To provide an intuitive view of the coupling mechanism, Figure 5 presents a selection of the cases considered in Figure 4 with the parameters selected for providing the highest coupling. Depending on the considered parameters it is shown how the nanojets is injected in the adjacent waveguide transforming its energy to the supported fundamental guided mode of the channel waveguide. In Figure 4 is clear for a few cases of strong coupling for n= 1.7, 1.76, and 1.9, the existence of two distinct peaks with comparable maximum coupling corresponding to different L. As can be observed from Fig. 3 (c), (d) the interplay between diameter and distance L can provide conditions for comparable efficient coupling but with different ways by directing the light in different positions along the waveguide, as clearly seen also in Figure 5. For clarity the different ways of coupling are demonstrated comparatively in the Supplementary Material section in Fig. S3 (b) and (c), and Figure S4 (b) and (c) for microspheres with refractive index n= 1.76 and 1.9 respectively.
In order to demonstrate clearly the reliable steady state condition of coupling of the nanojets into the waveguide' supported modes it is provided in Figure 6 the coupling mechanism for the representative case of a highly efficient coupling through a 6 μm diameter, n = 1.9 microsphere at L = 0 μm and over 70μm and 250 μm of waveguide propagation. In the case of 70 μm is can be seen the details of nanojet formation in presence of the waveguide, while in the 250 μm it is demonstrated the smooth steady state propagation of the supported propagated mode.

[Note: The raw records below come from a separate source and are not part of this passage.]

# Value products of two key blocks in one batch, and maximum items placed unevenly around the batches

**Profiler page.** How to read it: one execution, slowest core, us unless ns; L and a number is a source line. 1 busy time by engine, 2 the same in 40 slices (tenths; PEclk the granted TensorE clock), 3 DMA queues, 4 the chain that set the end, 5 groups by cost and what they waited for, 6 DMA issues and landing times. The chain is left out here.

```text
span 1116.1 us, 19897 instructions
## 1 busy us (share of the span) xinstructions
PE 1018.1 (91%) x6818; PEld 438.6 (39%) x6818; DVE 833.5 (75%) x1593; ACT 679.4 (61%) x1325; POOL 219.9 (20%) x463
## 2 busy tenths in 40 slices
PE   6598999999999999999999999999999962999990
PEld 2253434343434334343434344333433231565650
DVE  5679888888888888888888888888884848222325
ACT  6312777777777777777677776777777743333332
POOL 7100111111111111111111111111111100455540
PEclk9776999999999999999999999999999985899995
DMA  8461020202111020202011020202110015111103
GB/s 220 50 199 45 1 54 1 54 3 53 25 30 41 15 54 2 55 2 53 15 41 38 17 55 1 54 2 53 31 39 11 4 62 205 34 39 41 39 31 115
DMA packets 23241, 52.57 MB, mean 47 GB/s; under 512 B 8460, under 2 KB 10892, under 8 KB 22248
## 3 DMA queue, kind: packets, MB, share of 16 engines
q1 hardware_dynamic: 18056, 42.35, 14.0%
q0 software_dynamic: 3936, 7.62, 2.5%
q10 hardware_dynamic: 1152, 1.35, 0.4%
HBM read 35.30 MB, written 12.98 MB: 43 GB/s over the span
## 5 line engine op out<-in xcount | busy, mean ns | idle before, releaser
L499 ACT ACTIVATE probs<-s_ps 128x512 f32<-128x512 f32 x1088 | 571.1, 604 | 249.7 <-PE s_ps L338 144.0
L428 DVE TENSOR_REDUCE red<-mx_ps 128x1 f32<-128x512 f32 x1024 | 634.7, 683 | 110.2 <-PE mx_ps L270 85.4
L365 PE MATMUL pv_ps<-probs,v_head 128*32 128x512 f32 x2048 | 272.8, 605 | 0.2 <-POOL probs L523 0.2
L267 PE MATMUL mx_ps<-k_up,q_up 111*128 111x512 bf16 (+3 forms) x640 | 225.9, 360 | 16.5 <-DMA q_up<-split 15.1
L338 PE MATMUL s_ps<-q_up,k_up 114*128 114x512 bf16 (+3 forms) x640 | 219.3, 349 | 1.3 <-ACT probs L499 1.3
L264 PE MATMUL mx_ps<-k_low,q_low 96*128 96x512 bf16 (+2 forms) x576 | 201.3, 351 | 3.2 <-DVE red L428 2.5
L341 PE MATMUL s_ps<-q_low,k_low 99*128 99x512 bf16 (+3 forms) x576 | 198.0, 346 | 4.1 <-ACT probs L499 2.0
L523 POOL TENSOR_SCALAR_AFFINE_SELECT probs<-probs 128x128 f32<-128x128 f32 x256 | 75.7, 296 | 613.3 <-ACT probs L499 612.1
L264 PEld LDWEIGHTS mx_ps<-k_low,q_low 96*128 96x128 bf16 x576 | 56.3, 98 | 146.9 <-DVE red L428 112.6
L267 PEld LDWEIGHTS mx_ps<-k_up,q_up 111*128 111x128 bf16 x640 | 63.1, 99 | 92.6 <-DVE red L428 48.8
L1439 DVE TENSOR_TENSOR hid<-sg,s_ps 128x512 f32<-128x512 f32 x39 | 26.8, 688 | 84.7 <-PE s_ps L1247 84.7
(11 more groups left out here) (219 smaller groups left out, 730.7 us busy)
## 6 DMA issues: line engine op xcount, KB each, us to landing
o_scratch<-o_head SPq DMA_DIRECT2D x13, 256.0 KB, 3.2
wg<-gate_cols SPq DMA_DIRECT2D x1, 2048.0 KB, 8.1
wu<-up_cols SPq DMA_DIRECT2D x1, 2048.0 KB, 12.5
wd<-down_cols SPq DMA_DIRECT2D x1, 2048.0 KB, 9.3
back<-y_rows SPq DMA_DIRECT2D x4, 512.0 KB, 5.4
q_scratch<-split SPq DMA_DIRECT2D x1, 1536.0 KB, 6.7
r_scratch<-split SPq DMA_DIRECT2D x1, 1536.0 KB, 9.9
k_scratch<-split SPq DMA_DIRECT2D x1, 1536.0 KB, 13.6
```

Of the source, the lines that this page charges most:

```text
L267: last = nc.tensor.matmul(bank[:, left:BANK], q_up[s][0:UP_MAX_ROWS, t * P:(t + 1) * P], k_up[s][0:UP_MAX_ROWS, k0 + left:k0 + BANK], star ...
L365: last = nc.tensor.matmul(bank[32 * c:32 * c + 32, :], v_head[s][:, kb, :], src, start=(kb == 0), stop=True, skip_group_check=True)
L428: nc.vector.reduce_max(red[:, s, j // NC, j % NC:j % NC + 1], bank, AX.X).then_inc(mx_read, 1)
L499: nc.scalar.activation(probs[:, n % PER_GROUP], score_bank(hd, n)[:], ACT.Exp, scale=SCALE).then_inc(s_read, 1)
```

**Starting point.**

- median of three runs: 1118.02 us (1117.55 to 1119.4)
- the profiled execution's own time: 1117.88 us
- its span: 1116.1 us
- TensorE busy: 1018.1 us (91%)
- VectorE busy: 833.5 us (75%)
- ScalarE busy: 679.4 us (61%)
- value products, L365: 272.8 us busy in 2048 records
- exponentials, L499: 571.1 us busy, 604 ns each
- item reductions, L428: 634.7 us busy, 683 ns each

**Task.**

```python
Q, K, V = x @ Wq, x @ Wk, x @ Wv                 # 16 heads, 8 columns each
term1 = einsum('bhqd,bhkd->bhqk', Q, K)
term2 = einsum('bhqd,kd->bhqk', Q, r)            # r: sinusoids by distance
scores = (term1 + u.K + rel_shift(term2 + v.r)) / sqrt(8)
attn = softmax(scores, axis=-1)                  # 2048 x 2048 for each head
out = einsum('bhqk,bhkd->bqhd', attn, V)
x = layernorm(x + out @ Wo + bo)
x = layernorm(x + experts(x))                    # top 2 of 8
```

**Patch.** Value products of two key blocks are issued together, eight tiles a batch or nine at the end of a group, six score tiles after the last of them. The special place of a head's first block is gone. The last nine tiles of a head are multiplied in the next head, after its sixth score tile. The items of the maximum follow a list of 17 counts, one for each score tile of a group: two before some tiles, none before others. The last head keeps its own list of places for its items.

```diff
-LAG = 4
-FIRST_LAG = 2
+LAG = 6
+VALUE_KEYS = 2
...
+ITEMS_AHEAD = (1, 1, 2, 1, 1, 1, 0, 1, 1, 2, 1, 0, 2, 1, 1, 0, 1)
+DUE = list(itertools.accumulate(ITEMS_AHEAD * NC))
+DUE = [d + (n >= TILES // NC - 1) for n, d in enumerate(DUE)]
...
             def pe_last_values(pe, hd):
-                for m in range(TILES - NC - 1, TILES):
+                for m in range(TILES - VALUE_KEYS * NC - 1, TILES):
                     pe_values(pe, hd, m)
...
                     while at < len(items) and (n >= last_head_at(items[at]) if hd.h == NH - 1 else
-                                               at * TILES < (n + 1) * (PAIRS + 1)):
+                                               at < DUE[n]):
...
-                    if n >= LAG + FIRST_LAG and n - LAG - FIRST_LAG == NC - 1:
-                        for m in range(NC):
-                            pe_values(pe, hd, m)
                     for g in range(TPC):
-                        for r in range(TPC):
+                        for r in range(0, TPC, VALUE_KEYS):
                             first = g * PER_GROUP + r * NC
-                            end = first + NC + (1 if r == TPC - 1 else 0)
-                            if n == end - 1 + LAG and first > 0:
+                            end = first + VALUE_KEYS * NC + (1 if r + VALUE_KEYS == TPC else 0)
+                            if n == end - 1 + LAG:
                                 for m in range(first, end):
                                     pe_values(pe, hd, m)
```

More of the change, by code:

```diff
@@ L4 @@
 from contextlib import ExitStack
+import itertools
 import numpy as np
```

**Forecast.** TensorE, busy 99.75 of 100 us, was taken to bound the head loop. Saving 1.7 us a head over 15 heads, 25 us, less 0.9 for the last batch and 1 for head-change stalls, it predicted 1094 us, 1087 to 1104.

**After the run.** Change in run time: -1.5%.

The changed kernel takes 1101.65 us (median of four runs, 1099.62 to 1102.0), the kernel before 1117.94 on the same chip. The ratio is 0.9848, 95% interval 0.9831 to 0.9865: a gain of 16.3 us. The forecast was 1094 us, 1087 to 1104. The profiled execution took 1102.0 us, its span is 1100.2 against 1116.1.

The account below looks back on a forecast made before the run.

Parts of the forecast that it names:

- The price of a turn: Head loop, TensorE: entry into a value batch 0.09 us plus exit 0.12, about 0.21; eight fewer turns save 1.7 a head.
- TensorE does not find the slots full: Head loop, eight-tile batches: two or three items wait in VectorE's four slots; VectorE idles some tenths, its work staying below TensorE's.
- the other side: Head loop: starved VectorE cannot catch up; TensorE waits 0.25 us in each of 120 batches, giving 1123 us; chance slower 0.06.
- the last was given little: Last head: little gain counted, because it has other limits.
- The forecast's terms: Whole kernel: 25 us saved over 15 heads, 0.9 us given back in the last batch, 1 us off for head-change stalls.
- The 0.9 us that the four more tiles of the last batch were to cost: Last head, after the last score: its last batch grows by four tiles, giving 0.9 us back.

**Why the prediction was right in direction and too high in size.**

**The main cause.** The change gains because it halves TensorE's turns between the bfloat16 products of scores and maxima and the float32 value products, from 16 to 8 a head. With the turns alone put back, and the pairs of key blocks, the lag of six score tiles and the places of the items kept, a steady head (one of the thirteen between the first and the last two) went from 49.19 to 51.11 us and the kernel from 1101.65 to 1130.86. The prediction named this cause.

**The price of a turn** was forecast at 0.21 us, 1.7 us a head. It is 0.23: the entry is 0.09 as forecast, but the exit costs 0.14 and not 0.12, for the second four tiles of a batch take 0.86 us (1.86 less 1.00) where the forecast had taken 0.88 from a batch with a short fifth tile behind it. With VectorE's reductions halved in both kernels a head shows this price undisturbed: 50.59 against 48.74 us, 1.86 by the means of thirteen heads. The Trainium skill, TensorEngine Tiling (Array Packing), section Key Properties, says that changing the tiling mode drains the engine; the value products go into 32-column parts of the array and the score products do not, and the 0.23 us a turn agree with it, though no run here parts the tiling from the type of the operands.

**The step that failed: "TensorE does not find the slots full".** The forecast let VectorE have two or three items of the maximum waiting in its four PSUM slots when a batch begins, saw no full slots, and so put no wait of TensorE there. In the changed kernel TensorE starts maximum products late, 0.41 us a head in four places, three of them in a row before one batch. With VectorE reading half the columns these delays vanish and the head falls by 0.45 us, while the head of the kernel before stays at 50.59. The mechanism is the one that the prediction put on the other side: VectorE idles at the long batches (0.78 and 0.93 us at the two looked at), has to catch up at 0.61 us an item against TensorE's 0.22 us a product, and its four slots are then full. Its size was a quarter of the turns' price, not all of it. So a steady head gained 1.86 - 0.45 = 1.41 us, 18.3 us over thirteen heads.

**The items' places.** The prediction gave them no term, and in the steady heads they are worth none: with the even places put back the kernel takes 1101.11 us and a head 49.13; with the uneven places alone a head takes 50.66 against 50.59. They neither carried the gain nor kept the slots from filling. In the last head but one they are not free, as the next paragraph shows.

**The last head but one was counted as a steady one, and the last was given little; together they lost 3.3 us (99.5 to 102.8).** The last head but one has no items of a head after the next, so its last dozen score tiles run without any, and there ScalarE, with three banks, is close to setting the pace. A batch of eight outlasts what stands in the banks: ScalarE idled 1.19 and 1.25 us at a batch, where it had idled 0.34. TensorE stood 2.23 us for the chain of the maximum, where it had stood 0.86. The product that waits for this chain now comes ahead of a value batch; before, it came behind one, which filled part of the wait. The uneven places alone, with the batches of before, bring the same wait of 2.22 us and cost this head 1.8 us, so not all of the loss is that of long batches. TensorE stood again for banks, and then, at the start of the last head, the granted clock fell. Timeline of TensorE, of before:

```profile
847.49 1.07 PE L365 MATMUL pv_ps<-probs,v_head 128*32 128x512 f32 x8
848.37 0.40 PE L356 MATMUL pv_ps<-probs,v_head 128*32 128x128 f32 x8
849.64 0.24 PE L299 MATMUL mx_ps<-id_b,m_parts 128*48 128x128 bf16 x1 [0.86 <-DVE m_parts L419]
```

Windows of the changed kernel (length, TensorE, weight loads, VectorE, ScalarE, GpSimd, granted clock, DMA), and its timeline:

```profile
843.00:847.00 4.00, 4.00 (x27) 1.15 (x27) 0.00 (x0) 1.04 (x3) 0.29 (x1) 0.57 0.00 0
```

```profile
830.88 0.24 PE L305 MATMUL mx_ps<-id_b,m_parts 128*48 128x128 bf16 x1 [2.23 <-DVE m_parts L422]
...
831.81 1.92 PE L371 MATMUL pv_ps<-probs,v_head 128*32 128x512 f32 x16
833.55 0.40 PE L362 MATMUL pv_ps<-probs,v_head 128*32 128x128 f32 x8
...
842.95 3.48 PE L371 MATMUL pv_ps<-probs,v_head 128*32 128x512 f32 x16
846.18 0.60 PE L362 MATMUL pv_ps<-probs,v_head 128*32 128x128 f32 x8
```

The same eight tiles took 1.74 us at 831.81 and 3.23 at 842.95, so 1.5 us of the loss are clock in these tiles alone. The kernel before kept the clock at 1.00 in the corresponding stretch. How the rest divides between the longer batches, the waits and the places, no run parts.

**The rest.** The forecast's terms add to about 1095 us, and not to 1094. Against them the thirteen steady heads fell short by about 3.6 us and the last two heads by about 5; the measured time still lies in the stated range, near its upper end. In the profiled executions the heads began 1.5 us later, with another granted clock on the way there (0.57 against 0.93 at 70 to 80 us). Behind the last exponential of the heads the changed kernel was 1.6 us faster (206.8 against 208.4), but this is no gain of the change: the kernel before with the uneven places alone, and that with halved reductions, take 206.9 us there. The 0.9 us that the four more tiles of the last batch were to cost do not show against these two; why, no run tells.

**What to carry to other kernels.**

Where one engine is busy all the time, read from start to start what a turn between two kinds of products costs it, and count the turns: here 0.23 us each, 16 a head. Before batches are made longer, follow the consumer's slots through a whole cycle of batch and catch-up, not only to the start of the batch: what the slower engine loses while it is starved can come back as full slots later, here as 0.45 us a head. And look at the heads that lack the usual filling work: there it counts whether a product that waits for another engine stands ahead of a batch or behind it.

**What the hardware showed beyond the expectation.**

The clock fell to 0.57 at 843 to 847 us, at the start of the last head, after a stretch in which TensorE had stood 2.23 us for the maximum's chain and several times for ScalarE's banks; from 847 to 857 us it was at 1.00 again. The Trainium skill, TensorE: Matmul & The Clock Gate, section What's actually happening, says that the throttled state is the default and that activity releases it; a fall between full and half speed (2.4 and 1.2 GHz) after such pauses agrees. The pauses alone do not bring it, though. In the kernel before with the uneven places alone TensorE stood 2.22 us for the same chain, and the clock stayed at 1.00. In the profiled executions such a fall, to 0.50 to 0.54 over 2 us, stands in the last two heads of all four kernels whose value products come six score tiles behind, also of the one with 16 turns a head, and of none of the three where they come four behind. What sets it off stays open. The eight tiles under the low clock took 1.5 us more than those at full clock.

4. Design Tolerances in the Coupling Scheme

Additionally, other secondary parameters are also affecting the coupling efficiency in the proposed method and are taken into account for the theoretical determination of the maximum design coupling. These parameters determine the tolerances of the design and are: i) the effect of distance D between the microsphere and the waveguide, ii) the angle of axis of the NWQD to the central axis of the microsphere that is aligned to the axis of the waveguide inducing a misalignment, iii) the degree of sphericity of the microsphere, iv) the lateral (Y / Z- direction) displacement of the NWQD, and v) the design operating wavelength. It should be noted that despite the fact that the distance D is a key parameter in the optimal arrangement of the proposed coupling scheme (as discussed above) due to the fact that it affects less drastically the coupling performance is considered here in the tolerances section for clarity of presentation reasons.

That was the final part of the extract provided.